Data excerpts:
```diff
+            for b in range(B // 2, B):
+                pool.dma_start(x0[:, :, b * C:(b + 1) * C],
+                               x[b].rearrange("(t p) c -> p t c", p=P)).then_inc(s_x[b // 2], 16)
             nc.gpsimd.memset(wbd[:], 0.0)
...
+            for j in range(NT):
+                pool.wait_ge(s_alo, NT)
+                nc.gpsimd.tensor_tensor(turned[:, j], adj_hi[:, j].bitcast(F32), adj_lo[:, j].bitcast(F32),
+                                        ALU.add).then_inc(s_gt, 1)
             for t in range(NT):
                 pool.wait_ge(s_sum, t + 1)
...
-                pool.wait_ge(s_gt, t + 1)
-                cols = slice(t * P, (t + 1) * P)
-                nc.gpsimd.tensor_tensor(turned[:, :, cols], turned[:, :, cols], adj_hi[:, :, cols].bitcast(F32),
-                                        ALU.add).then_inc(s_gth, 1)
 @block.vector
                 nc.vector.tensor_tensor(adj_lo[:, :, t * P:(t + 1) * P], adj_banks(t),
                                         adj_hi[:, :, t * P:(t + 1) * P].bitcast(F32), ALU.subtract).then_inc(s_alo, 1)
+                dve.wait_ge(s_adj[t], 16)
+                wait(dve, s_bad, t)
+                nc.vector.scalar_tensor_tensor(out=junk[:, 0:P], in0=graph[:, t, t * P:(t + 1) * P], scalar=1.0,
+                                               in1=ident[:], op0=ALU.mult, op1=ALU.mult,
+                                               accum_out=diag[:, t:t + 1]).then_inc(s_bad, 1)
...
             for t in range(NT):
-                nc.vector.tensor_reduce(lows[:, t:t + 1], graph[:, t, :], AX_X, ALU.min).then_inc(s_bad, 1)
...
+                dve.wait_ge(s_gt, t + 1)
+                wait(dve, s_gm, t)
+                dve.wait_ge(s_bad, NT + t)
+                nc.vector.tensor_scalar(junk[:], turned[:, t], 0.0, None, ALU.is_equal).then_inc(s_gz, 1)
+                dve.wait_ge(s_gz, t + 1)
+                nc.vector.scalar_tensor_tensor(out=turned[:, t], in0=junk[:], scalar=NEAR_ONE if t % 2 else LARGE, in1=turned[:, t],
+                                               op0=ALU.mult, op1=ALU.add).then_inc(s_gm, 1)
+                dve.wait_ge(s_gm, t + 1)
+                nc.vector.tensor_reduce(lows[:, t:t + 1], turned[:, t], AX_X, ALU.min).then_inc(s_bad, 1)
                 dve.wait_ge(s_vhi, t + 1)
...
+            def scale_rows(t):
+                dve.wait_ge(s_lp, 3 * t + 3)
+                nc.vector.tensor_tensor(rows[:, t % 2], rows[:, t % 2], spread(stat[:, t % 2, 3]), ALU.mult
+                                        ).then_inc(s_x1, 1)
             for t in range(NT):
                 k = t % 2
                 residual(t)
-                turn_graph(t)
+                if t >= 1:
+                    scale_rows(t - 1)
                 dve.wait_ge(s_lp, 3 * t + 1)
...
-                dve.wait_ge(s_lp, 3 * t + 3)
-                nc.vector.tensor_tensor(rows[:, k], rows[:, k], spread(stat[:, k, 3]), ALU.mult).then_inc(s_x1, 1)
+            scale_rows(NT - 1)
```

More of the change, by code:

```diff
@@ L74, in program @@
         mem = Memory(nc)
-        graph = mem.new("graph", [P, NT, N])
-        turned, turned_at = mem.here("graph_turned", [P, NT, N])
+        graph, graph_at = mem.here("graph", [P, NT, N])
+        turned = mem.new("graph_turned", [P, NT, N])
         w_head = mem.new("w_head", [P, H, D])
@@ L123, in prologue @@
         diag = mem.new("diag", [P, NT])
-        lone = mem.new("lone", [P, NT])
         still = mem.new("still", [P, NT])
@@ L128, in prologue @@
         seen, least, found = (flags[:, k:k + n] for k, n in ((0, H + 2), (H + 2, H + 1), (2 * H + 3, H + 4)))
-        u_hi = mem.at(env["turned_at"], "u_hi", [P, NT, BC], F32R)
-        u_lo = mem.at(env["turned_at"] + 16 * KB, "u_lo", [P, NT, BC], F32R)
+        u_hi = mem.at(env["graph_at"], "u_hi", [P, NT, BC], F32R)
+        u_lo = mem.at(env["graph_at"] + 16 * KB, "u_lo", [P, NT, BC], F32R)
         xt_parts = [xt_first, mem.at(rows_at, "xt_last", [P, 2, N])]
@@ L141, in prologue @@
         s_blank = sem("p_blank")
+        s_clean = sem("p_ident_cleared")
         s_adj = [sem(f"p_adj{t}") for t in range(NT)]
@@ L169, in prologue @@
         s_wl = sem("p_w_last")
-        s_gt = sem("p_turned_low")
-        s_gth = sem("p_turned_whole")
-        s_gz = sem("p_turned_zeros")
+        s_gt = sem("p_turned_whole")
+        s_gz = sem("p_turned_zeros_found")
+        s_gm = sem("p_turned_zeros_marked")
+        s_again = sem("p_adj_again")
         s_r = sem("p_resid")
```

== Aim of the exercise ==
In your answer, repeat each of the records exactly.

== Response ==
```diff
+            for b in range(B // 2, B):
+                pool.dma_start(x0[:, :, b * C:(b + 1) * C],
+                               x[b].rearrange("(t p) c -> p t c", p=P)).then_inc(s_x[b // 2], 16)
             nc.gpsimd.memset(wbd[:], 0.0)
...
+            for j in range(NT):
+                pool.wait_ge(s_alo, NT)
+                nc.gpsimd.tensor_tensor(turned[:, j], adj_hi[:, j].bitcast(F32), adj_lo[:, j].bitcast(F32),
+                                        ALU.add).then_inc(s_gt, 1)
             for t in range(NT):
                 pool.wait_ge(s_sum, t + 1)
...
-                pool.wait_ge(s_gt, t + 1)
-                cols = slice(t * P, (t + 1) * P)
-                nc.gpsimd.tensor_tensor(turned[:, :, cols], turned[:, :, cols], adj_hi[:, :, cols].bitcast(F32),
-                                        ALU.add).then_inc(s_gth, 1)
 @block.vector
                 nc.vector.tensor_tensor(adj_lo[:, :, t * P:(t + 1) * P], adj_banks(t),
                                         adj_hi[:, :, t * P:(t + 1) * P].bitcast(F32), ALU.subtract).then_inc(s_alo, 1)
+                dve.wait_ge(s_adj[t], 16)
+                wait(dve, s_bad, t)
+                nc.vector.scalar_tensor_tensor(out=junk[:, 0:P], in0=graph[:, t, t * P:(t + 1) * P], scalar=1.0,
+                                               in1=ident[:], op0=ALU.mult, op1=ALU.mult,
+                                               accum_out=diag[:, t:t + 1]).then_inc(s_bad, 1)
...
             for t in range(NT):
-                nc.vector.tensor_reduce(lows[:, t:t + 1], graph[:, t, :], AX_X, ALU.min).then_inc(s_bad, 1)
...
+                dve.wait_ge(s_gt, t + 1)
+                wait(dve, s_gm, t)
+                dve.wait_ge(s_bad, NT + t)
+                nc.vector.tensor_scalar(junk[:], turned[:, t], 0.0, None, ALU.is_equal).then_inc(s_gz, 1)
+                dve.wait_ge(s_gz, t + 1)
+                nc.vector.scalar_tensor_tensor(out=turned[:, t], in0=junk[:], scalar=NEAR_ONE if t % 2 else LARGE, in1=turned[:, t],
+                                               op0=ALU.mult, op1=ALU.add).then_inc(s_gm, 1)
+                dve.wait_ge(s_gm, t + 1)
+                nc.vector.tensor_reduce(lows[:, t:t + 1], turned[:, t], AX_X, ALU.min).then_inc(s_bad, 1)
                 dve.wait_ge(s_vhi, t + 1)
...
+            def scale_rows(t):
+                dve.wait_ge(s_lp, 3 * t + 3)
+                nc.vector.tensor_tensor(rows[:, t % 2], rows[:, t % 2], spread(stat[:, t % 2, 3]), ALU.mult
+                                        ).then_inc(s_x1, 1)
             for t in range(NT):
                 k = t % 2
                 residual(t)
-                turn_graph(t)
+                if t >= 1:
+                    scale_rows(t - 1)
                 dve.wait_ge(s_lp, 3 * t + 1)
...
-                dve.wait_ge(s_lp, 3 * t + 3)
-                nc.vector.tensor_tensor(rows[:, k], rows[:, k], spread(stat[:, k, 3]), ALU.mult).then_inc(s_x1, 1)
+            scale_rows(NT - 1)
```

More of the change, by code:

```diff
@@ L74, in program @@
         mem = Memory(nc)
-        graph = mem.new("graph", [P, NT, N])
-        turned, turned_at = mem.here("graph_turned", [P, NT, N])
+        graph, graph_at = mem.here("graph", [P, NT, N])
+        turned = mem.new("graph_turned", [P, NT, N])
         w_head = mem.new("w_head", [P, H, D])
@@ L123, in prologue @@
         diag = mem.new("diag", [P, NT])
-        lone = mem.new("lone", [P, NT])
         still = mem.new("still", [P, NT])
@@ L128, in prologue @@
         seen, least, found = (flags[:, k:k + n] for k, n in ((0, H + 2), (H + 2, H + 1), (2 * H + 3, H + 4)))
-        u_hi = mem.at(env["turned_at"], "u_hi", [P, NT, BC], F32R)
-        u_lo = mem.at(env["turned_at"] + 16 * KB, "u_lo", [P, NT, BC], F32R)
+        u_hi = mem.at(env["graph_at"], "u_hi", [P, NT, BC], F32R)
+        u_lo = mem.at(env["graph_at"] + 16 * KB, "u_lo", [P, NT, BC], F32R)
         xt_parts = [xt_first, mem.at(rows_at, "xt_last", [P, 2, N])]
@@ L141, in prologue @@
         s_blank = sem("p_blank")
+        s_clean = sem("p_ident_cleared")
         s_adj = [sem(f"p_adj{t}") for t in range(NT)]
@@ L169, in prologue @@
         s_wl = sem("p_w_last")
-        s_gt = sem("p_turned_low")
-        s_gth = sem("p_turned_whole")
-        s_gz = sem("p_turned_zeros")
+        s_gt = sem("p_turned_whole")
+        s_gz = sem("p_turned_zeros_found")
+        s_gm = sem("p_turned_zeros_marked")
+        s_again = sem("p_adj_again")
         s_r = sem("p_resid")
```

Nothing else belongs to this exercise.